» **Task prompt**
Range to output from the entries below: the line containing "11. Early MLP." through the line containing "cannot be formed.". Set it down exactly, ends included, nothing else.

[Data supplied — start]

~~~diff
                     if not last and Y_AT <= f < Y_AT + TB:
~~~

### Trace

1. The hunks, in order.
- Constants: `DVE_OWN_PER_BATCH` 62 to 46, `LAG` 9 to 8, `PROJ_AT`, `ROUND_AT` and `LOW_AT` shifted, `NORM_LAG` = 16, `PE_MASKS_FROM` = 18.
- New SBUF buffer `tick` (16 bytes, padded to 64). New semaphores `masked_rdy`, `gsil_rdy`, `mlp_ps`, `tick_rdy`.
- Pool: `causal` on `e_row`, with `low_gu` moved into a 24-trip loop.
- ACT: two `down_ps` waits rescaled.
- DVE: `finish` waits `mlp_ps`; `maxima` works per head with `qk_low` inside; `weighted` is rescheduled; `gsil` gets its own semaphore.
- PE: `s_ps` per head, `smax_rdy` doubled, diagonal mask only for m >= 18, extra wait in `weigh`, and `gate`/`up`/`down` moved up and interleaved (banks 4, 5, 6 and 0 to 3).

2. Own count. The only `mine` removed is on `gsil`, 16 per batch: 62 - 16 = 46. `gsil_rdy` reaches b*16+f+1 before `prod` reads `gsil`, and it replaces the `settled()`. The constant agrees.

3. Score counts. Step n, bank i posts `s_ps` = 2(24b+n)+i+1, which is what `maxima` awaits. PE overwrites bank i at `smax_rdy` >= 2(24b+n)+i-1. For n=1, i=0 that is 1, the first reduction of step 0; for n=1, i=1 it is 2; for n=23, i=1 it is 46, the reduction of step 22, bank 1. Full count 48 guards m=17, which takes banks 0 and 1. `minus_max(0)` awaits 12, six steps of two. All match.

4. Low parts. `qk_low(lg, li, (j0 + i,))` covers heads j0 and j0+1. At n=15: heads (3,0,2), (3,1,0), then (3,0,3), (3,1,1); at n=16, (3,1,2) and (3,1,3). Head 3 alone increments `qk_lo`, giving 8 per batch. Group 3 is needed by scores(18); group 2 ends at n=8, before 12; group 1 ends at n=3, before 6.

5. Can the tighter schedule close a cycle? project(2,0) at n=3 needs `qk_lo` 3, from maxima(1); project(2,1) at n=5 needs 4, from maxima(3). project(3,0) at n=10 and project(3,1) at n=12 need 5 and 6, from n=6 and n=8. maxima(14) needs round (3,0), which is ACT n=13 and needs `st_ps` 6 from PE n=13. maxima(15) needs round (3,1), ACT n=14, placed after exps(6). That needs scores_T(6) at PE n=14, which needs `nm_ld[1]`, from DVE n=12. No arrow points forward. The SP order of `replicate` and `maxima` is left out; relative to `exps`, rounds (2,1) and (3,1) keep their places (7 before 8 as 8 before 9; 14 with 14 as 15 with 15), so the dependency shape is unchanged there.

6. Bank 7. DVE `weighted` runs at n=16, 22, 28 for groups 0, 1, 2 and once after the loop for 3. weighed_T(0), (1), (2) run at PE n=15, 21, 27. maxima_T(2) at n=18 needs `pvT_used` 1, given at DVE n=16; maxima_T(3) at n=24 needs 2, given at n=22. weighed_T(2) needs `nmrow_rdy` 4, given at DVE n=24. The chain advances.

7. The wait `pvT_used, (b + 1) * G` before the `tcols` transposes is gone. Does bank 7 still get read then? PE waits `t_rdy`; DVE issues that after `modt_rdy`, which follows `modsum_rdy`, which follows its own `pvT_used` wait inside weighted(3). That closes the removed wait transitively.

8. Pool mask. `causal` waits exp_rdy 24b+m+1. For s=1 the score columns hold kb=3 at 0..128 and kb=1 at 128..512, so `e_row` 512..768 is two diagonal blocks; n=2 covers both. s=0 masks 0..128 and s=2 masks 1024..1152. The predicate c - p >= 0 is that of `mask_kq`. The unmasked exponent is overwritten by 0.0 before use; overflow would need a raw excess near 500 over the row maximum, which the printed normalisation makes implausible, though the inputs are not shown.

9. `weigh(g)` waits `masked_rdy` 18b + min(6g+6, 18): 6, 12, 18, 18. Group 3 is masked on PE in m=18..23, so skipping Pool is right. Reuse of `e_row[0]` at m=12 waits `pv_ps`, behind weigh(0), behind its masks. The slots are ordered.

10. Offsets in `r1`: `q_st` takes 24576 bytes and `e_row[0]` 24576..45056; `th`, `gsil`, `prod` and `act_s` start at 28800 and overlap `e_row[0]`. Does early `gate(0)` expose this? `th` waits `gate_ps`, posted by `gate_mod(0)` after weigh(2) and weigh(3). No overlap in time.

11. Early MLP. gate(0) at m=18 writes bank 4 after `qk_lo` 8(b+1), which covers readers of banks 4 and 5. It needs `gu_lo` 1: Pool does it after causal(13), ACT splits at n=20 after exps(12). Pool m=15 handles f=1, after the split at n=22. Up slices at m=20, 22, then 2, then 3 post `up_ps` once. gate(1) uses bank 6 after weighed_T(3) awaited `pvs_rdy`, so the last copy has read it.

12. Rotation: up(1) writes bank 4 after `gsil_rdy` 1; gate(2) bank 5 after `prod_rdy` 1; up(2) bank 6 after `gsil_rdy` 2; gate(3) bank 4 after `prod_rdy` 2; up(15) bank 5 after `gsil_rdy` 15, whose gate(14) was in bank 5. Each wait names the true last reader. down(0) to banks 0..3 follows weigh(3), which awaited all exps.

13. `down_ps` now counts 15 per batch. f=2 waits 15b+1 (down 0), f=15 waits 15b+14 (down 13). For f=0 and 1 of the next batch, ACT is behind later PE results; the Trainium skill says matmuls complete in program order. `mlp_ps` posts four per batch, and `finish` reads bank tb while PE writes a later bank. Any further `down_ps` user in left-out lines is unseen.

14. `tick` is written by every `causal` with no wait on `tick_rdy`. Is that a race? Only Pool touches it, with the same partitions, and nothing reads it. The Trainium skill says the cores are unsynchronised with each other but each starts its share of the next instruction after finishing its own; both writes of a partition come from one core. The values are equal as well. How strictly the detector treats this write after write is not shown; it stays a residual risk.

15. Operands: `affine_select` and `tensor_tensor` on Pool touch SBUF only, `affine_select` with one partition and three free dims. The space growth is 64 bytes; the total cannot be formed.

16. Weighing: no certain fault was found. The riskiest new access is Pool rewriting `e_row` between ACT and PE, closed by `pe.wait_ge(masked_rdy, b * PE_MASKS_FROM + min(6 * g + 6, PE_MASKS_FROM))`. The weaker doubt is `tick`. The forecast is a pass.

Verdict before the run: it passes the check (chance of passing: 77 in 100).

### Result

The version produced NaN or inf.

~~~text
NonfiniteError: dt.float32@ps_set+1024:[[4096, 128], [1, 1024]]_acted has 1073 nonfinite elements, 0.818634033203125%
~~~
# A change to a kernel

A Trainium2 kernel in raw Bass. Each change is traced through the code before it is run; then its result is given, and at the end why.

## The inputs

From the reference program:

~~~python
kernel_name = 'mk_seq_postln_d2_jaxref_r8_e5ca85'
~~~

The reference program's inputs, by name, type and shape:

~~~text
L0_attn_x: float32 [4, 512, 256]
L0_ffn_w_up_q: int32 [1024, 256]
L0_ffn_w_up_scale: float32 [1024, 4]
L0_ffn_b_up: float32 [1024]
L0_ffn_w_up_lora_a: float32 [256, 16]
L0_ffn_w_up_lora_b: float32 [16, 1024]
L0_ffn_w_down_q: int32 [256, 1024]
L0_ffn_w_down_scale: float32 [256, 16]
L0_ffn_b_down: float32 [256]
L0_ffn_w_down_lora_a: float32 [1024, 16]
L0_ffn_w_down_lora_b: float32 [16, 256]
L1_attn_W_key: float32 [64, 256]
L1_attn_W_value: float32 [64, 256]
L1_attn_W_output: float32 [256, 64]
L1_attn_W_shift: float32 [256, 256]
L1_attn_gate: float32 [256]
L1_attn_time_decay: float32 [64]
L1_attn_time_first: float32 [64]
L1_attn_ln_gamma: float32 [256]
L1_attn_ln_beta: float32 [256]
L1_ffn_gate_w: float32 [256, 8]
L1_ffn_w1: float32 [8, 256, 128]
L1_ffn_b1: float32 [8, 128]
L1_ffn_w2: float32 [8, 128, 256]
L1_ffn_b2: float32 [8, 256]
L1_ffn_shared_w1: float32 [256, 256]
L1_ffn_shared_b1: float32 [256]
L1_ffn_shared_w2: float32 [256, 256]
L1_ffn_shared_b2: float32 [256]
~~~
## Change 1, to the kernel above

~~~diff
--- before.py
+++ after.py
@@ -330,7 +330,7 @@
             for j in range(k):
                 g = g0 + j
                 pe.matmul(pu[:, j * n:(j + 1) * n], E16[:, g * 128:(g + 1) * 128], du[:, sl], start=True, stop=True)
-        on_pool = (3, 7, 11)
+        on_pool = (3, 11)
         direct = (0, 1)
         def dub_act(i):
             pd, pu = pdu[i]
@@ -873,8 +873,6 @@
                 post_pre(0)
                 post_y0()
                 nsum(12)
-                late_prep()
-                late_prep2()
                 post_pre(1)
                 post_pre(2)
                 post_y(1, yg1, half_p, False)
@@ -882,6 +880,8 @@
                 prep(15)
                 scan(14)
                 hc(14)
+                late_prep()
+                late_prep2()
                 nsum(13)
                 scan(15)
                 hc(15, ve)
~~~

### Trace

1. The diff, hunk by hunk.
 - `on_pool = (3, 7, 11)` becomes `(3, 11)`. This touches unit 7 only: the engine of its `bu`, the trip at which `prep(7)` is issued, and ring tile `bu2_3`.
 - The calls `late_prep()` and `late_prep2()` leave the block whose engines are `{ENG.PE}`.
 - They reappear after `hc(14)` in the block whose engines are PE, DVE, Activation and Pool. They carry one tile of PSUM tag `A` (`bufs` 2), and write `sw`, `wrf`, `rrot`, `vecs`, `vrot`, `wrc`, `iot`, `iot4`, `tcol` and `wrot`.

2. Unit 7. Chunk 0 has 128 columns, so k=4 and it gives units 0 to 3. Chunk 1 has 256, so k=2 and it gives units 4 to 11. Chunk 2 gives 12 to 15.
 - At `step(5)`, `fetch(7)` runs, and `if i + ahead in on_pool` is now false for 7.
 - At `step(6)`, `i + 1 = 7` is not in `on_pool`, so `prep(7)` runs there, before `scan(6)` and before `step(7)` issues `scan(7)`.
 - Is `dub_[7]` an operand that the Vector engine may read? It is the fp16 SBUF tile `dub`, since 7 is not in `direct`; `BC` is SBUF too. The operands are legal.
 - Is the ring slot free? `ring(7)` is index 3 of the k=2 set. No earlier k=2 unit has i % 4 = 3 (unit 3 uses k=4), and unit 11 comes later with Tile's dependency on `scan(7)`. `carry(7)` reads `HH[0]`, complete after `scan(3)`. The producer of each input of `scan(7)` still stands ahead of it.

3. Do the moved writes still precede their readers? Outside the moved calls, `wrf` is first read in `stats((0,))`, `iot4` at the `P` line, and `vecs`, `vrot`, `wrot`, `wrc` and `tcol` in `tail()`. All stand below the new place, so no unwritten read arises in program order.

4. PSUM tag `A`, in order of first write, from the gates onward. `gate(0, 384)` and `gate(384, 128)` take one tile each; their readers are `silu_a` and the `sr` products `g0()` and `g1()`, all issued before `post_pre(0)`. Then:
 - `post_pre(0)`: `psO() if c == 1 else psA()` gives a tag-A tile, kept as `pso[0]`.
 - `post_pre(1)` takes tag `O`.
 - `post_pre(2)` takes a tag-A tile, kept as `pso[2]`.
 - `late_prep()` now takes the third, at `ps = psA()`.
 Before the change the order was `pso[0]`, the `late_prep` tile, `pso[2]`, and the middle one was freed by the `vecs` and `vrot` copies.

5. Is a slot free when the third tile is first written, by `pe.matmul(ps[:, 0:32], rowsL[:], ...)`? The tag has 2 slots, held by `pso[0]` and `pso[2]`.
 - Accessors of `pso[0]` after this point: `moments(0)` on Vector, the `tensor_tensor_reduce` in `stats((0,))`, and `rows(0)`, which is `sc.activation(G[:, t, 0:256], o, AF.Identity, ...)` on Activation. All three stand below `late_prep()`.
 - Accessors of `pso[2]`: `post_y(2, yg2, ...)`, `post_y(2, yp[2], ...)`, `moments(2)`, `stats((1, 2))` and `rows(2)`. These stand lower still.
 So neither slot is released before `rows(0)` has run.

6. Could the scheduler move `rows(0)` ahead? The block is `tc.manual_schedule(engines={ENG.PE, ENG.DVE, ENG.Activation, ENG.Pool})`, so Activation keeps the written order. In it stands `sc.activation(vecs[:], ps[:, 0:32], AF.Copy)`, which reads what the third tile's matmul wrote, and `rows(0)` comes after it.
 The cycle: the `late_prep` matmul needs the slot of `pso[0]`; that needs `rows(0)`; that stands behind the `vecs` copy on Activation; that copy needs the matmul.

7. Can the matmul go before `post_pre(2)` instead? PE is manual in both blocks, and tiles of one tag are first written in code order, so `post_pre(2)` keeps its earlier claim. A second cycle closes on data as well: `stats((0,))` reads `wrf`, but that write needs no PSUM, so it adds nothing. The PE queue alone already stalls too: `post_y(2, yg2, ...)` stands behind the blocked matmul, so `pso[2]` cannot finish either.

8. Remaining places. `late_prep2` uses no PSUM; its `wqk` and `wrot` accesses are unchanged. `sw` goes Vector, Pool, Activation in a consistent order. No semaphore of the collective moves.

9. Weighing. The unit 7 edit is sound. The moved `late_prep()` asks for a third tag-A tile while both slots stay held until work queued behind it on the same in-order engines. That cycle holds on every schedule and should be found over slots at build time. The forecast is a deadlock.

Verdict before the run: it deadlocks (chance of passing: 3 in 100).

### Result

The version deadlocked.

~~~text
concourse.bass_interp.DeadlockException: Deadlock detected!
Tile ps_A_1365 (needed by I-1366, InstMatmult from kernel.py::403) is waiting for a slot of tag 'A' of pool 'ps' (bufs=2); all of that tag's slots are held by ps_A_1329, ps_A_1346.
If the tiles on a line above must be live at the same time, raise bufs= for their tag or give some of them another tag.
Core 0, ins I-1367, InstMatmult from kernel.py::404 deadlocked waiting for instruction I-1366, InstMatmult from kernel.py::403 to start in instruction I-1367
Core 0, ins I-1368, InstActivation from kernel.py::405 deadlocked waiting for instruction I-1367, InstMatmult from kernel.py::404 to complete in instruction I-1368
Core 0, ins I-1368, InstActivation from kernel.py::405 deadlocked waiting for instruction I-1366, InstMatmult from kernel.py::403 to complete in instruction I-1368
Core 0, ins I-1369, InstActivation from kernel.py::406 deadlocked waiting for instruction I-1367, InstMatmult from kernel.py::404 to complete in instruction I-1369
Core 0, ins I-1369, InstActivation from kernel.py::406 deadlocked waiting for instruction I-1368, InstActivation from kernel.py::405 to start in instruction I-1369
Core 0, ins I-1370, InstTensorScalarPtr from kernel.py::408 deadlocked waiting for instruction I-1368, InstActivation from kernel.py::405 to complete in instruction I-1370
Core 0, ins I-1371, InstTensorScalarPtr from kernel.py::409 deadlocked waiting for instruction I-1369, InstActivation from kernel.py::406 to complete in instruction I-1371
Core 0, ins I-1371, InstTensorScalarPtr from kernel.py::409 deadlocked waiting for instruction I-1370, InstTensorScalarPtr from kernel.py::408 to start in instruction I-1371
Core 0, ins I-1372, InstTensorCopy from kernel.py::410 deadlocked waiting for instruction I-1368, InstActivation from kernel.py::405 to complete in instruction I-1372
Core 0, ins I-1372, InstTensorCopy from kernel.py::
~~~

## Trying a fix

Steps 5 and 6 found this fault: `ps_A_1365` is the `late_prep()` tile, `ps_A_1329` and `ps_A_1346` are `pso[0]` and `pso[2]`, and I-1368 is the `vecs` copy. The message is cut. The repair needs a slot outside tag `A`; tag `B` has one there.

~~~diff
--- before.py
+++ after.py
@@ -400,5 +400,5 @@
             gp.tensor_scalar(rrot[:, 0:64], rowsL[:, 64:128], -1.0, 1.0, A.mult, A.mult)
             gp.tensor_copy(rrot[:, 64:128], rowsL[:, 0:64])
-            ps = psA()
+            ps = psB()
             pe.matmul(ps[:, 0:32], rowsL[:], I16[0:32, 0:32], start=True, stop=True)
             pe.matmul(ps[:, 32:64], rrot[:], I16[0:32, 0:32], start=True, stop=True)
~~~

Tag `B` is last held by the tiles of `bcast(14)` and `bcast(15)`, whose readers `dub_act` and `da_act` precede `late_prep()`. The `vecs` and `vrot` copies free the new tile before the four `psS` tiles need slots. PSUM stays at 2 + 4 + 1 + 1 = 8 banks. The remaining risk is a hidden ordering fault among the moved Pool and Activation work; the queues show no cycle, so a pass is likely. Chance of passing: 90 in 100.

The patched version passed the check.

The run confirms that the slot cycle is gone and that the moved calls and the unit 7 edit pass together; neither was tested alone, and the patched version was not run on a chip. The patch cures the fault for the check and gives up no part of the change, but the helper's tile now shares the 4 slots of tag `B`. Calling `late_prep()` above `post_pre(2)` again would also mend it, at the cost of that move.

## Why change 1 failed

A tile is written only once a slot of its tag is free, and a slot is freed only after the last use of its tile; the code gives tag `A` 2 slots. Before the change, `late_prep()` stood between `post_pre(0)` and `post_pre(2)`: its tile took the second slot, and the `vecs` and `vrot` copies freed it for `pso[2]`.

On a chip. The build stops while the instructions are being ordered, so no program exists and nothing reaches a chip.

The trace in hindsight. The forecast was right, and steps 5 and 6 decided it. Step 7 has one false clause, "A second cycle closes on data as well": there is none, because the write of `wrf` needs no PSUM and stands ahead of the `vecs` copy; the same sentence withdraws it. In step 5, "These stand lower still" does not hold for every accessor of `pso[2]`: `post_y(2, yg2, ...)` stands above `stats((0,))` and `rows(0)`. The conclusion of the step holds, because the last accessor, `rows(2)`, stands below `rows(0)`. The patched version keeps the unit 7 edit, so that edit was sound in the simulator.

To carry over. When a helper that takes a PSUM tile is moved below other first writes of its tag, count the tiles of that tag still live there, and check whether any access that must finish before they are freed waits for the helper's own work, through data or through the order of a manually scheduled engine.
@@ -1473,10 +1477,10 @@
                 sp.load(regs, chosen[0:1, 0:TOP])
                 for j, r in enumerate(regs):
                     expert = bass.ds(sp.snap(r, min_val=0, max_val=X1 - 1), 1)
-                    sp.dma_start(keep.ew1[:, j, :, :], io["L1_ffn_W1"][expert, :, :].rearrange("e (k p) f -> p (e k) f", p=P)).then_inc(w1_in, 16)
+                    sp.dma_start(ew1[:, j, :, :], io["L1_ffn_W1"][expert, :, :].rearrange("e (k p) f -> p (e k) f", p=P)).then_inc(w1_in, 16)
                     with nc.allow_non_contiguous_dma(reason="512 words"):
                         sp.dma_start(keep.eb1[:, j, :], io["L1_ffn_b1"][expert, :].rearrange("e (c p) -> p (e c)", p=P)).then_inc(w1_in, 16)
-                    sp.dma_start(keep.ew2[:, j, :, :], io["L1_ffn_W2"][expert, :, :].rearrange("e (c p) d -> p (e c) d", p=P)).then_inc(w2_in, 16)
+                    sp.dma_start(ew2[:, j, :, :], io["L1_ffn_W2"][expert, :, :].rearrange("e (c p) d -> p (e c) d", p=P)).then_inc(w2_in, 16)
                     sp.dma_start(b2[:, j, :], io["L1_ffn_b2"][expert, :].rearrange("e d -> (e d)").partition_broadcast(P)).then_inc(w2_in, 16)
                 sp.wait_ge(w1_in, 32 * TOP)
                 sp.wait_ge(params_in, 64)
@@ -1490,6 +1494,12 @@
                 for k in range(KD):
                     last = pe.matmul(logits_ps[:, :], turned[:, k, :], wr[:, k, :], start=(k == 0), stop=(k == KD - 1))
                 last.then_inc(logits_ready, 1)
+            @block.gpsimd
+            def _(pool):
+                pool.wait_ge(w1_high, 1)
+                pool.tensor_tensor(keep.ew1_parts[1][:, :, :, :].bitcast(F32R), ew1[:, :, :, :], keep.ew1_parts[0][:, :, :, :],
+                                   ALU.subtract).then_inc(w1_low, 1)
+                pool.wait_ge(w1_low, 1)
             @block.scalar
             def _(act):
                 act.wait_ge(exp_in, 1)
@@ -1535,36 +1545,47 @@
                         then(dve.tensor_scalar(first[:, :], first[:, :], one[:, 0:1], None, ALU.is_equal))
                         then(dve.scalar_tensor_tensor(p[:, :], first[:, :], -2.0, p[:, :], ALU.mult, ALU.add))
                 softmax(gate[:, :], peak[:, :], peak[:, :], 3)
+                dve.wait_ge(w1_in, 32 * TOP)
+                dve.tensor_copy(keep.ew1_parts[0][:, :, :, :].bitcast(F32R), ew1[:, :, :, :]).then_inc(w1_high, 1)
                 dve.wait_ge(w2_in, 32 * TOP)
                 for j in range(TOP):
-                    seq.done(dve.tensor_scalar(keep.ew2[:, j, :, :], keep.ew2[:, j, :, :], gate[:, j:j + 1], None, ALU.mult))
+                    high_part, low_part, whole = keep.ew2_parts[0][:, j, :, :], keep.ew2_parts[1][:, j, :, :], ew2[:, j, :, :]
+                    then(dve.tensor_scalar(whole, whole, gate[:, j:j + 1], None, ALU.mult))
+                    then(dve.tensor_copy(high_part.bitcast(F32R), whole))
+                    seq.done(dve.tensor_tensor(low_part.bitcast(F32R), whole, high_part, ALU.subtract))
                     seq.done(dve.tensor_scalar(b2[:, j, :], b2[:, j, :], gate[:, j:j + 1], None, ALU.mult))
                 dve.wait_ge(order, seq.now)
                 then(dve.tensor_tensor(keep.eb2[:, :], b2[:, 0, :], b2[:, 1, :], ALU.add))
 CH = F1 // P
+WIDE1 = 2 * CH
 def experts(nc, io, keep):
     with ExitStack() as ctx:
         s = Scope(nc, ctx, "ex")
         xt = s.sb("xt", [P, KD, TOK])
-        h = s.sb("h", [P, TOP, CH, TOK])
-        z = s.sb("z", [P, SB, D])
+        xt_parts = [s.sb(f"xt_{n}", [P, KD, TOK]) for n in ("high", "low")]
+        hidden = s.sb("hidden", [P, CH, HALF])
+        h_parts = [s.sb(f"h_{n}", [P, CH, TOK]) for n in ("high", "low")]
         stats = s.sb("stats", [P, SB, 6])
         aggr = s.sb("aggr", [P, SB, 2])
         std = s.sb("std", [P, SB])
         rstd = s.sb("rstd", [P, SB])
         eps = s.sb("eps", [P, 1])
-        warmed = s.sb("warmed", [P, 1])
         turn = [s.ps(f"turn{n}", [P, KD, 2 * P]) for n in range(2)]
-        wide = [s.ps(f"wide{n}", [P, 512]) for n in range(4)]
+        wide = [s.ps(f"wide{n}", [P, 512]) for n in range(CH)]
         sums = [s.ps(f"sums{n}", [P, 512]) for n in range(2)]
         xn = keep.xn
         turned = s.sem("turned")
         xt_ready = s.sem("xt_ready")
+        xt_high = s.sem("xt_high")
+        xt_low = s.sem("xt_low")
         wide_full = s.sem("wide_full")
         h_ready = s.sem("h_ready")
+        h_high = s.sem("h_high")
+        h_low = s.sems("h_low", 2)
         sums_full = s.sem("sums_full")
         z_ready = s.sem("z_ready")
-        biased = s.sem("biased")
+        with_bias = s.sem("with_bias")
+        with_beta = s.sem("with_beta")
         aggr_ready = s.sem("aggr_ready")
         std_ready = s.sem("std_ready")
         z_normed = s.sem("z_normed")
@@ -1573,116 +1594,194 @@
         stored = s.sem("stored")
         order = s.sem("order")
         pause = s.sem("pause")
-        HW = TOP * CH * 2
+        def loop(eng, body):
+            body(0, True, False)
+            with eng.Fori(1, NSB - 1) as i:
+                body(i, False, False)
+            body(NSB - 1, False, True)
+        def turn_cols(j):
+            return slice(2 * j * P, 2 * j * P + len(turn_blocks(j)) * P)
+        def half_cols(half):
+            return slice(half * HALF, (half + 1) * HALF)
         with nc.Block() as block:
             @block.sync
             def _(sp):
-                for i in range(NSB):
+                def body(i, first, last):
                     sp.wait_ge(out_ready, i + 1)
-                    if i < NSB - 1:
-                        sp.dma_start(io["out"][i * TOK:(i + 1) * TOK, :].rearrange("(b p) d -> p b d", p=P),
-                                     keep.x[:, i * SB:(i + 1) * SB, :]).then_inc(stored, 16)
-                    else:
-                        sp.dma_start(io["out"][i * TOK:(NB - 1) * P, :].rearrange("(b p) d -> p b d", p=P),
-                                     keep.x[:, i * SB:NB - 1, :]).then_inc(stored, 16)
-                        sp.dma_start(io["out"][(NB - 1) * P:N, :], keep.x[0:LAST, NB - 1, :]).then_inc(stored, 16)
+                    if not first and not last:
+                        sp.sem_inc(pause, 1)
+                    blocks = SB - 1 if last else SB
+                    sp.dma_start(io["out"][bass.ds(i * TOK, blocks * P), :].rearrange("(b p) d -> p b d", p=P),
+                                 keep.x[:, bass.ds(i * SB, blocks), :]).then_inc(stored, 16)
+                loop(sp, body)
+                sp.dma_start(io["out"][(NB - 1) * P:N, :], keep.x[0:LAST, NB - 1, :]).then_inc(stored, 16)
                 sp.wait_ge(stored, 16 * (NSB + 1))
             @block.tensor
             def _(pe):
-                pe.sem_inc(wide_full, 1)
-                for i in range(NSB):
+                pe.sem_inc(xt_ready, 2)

[Data supplied — finish]

» **Answer space**
11. Early MLP. gate(0) at m=18 writes bank 4 after `qk_lo` 8(b+1), which covers readers of banks 4 and 5. It needs `gu_lo` 1: Pool does it after causal(13), ACT splits at n=20 after exps(12). Pool m=15 handles f=1, after the split at n=22. Up slices at m=20, 22, then 2, then 3 post `up_ps` once. gate(1) uses bank 6 after weighed_T(3) awaited `pvs_rdy`, so the last copy has read it.

12. Rotation: up(1) writes bank 4 after `gsil_rdy` 1; gate(2) bank 5 after `prod_rdy` 1; up(2) bank 6 after `gsil_rdy` 2; gate(3) bank 4 after `prod_rdy` 2; up(15) bank 5 after `gsil_rdy` 15, whose gate(14) was in bank 5. Each wait names the true last reader. down(0) to banks 0..3 follows weigh(3), which awaited all exps.

13. `down_ps` now counts 15 per batch. f=2 waits 15b+1 (down 0), f=15 waits 15b+14 (down 13). For f=0 and 1 of the next batch, ACT is behind later PE results; the Trainium skill says matmuls complete in program order. `mlp_ps` posts four per batch, and `finish` reads bank tb while PE writes a later bank. Any further `down_ps` user in left-out lines is unseen.

14. `tick` is written by every `causal` with no wait on `tick_rdy`. Is that a race? Only Pool touches it, with the same partitions, and nothing reads it. The Trainium skill says the cores are unsynchronised with each other but each starts its share of the next instruction after finishing its own; both writes of a partition come from one core. The values are equal as well. How strictly the detector treats this write after write is not shown; it stays a residual risk.

15. Operands: `affine_select` and `tensor_tensor` on Pool touch SBUF only, `affine_select` with one partition and three free dims. The space growth is 64 bytes; the total cannot be formed.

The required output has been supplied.